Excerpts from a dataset
------------------------------------------------
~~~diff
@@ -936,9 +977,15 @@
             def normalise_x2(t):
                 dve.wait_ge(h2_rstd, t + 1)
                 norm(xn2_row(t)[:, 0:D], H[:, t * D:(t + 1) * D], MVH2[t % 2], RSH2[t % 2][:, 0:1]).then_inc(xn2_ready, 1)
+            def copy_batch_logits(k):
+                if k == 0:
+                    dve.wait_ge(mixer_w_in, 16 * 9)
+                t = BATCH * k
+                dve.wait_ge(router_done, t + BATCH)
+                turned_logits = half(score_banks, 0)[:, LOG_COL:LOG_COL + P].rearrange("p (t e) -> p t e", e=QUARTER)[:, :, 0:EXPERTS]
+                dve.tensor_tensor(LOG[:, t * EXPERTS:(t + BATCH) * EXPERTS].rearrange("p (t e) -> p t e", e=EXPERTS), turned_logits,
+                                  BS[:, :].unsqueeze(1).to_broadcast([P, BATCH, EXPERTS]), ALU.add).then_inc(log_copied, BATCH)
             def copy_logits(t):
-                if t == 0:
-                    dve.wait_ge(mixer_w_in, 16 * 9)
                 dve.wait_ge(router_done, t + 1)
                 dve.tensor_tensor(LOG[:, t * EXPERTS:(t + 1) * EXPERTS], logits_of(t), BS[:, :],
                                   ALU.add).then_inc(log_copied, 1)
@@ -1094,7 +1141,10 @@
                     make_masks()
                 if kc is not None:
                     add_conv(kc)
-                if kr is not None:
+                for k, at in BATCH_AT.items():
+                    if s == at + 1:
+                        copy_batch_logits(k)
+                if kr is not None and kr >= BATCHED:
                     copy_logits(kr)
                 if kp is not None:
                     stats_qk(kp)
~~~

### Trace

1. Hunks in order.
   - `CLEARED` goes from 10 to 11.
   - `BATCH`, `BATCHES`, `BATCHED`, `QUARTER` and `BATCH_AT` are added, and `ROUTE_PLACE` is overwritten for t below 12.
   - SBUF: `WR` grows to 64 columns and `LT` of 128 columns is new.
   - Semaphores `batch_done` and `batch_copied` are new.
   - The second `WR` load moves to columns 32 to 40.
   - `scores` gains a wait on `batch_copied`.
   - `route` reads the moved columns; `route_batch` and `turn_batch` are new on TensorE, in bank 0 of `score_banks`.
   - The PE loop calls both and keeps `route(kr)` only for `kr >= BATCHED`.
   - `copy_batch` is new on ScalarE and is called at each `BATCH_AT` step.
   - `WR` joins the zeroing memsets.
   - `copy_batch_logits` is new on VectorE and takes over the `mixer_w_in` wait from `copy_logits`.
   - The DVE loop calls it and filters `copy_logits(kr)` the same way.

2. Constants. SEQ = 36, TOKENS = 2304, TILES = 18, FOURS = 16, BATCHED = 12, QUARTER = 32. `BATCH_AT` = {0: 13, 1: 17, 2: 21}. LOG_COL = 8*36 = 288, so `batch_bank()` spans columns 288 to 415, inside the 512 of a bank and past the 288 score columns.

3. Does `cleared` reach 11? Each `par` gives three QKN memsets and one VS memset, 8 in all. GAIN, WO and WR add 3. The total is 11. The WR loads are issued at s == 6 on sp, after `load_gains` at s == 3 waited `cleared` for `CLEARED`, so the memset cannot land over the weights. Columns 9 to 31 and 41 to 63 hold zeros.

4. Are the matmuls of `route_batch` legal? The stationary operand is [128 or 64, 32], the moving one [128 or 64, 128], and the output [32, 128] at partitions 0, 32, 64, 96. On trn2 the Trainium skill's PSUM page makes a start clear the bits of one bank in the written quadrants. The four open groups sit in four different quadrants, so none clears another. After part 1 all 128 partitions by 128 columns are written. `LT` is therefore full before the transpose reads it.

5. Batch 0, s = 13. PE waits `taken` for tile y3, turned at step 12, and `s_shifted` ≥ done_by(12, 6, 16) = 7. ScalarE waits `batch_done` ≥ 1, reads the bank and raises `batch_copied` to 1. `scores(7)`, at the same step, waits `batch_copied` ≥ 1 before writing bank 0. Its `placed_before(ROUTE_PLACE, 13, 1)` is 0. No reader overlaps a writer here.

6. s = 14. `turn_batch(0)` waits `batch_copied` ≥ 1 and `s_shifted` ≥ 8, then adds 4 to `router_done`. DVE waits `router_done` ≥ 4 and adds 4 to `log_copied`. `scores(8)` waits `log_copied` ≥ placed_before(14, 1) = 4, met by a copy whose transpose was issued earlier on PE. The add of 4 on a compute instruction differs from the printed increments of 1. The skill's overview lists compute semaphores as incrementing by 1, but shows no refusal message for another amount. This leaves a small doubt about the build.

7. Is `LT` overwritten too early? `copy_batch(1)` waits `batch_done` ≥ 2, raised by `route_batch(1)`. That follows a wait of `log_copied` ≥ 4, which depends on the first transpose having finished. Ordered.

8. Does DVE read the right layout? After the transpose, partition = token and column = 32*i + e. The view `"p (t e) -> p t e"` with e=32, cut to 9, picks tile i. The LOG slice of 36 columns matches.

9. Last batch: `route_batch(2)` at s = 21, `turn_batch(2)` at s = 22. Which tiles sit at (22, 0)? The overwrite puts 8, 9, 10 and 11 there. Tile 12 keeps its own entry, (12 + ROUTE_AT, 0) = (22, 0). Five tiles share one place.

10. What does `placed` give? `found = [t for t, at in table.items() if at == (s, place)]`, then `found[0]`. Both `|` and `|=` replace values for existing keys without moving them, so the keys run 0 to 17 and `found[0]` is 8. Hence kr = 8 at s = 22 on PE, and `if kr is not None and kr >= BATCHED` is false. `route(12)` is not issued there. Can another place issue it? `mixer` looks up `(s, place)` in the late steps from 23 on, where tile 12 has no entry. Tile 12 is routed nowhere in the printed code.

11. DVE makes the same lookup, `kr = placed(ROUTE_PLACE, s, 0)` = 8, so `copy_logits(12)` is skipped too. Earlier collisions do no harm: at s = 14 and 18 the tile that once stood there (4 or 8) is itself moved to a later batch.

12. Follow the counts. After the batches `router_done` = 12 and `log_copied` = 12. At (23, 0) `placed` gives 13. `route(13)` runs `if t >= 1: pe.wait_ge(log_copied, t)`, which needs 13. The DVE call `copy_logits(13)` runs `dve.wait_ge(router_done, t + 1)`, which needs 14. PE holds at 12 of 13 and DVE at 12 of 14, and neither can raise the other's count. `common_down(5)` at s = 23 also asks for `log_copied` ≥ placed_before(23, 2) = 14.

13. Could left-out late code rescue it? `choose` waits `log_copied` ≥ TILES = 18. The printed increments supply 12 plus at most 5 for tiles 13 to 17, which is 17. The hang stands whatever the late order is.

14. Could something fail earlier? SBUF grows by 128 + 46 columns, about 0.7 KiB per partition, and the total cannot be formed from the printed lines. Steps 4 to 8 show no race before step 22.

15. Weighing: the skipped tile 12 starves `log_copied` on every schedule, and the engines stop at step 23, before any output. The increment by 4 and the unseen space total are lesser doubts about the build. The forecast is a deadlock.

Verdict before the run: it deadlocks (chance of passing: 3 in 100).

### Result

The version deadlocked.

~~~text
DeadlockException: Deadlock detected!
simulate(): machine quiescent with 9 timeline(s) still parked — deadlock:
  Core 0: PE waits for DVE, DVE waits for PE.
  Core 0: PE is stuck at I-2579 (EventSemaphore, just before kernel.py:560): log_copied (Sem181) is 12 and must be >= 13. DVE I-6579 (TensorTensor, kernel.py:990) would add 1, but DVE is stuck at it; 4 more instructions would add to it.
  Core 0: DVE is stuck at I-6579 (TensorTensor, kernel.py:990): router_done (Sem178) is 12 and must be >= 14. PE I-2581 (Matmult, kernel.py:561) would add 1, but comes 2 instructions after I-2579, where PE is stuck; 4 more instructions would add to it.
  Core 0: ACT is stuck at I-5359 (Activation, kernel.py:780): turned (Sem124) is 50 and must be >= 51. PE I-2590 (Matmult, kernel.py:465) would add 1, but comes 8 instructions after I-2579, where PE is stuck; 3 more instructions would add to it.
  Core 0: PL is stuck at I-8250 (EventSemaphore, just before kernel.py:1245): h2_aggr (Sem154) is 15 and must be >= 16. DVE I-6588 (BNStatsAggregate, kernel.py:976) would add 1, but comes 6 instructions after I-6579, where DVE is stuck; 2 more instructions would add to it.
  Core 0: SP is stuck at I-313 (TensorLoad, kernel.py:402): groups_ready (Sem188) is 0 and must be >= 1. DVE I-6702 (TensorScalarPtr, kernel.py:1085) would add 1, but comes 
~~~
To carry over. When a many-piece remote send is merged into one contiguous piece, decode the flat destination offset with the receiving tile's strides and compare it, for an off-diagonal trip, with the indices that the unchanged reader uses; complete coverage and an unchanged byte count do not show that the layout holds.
------------------------------------------------
> Your instructions: Could you print the lines of the records above from the one containing "Core 0: DVE" through the last, exactly and with no additions?

> Solution:
  Core 0: DVE is stuck at I-6579 (TensorTensor, kernel.py:990): router_done (Sem178) is 12 and must be >= 14. PE I-2581 (Matmult, kernel.py:561) would add 1, but comes 2 instructions after I-2579, where PE is stuck; 4 more instructions would add to it.
  Core 0: ACT is stuck at I-5359 (Activation, kernel.py:780): turned (Sem124) is 50 and must be >= 51. PE I-2590 (Matmult, kernel.py:465) would add 1, but comes 8 instructions after I-2579, where PE is stuck; 3 more instructions would add to it.
  Core 0: PL is stuck at I-8250 (EventSemaphore, just before kernel.py:1245): h2_aggr (Sem154) is 15 and must be >= 16. DVE I-6588 (BNStatsAggregate, kernel.py:976) would add 1, but comes 6 instructions after I-6579, where DVE is stuck; 2 more instructions would add to it.
  Core 0: SP is stuck at I-313 (TensorLoad, kernel.py:402): groups_ready (Sem188) is 0 and must be >= 1. DVE I-6702 (TensorScalarPtr, kernel.py:1085) would add 1, but comes 
~~~
To carry over. When a many-piece remote send is merged into one contiguous piece, decode the flat destination offset with the receiving tile's strides and compare it, for an off-diagonal trip, with the indices that the unchanged reader uses; complete coverage and an unchanged byte count do not show that the layout holds.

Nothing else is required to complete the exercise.